*** Opening of Records shown ***

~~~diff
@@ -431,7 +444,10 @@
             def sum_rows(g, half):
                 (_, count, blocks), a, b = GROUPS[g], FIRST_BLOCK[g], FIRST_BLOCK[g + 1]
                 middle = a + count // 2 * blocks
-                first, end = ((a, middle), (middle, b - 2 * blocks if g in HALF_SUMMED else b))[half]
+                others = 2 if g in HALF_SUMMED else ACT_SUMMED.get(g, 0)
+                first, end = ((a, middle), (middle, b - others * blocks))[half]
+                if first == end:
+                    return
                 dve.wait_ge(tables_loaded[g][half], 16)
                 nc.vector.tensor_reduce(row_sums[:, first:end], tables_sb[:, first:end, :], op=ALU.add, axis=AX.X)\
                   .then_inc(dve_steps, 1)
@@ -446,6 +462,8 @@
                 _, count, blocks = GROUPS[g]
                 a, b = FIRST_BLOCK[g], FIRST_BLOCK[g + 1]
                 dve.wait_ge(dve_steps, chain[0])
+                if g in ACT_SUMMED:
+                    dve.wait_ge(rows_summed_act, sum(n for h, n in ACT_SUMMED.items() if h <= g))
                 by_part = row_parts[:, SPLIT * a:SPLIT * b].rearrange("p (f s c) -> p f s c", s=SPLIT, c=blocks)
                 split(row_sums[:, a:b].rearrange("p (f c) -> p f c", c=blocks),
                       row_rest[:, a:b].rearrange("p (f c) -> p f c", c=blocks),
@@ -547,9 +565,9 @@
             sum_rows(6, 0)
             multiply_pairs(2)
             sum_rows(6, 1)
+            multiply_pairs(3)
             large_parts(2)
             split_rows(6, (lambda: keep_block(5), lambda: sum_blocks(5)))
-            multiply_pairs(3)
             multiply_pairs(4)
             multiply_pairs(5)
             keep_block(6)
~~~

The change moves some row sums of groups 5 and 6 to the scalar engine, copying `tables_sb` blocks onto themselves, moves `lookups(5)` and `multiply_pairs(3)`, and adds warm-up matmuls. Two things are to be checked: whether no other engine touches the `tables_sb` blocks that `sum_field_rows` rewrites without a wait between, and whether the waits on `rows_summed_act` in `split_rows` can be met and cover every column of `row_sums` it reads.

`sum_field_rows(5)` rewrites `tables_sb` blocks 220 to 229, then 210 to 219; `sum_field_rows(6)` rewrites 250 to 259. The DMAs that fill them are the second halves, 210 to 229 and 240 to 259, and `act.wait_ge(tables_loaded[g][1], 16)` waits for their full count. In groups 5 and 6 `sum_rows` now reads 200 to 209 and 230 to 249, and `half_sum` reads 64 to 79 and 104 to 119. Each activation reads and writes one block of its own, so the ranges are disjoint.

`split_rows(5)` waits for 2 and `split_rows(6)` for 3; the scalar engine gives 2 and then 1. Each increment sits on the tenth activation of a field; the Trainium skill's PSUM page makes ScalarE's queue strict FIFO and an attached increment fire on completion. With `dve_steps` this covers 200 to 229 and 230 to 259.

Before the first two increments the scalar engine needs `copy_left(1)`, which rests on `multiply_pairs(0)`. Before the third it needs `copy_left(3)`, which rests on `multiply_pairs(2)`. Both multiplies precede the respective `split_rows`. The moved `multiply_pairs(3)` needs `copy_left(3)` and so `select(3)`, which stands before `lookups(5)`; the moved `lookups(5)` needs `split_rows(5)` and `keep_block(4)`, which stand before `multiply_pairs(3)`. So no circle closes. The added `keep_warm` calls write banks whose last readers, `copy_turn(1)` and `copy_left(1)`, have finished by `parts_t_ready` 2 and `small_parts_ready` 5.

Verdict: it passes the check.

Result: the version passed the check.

*** Close of Records shown ***

> **Directions**:
Using the records above, select and copy every line that has the word "Each".

> **Answer section**:
`sum_field_rows(5)` rewrites `tables_sb` blocks 220 to 229, then 210 to 219; `sum_field_rows(6)` rewrites 250 to 259. The DMAs that fill them are the second halves, 210 to 229 and 240 to 259, and `act.wait_ge(tables_loaded[g][1], 16)` waits for their full count. In groups 5 and 6 `sum_rows` now reads 200 to 209 and 230 to 249, and `half_sum` reads 64 to 79 and 104 to 119. Each activation reads and writes one block of its own, so the ranges are disjoint.
`split_rows(5)` waits for 2 and `split_rows(6)` for 3; the scalar engine gives 2 and then 1. Each increment sits on the tenth activation of a field; the Trainium skill's PSUM page makes ScalarE's queue strict FIFO and an attached increment fire on completion. With `dve_steps` this covers 200 to 229 and 230 to 259.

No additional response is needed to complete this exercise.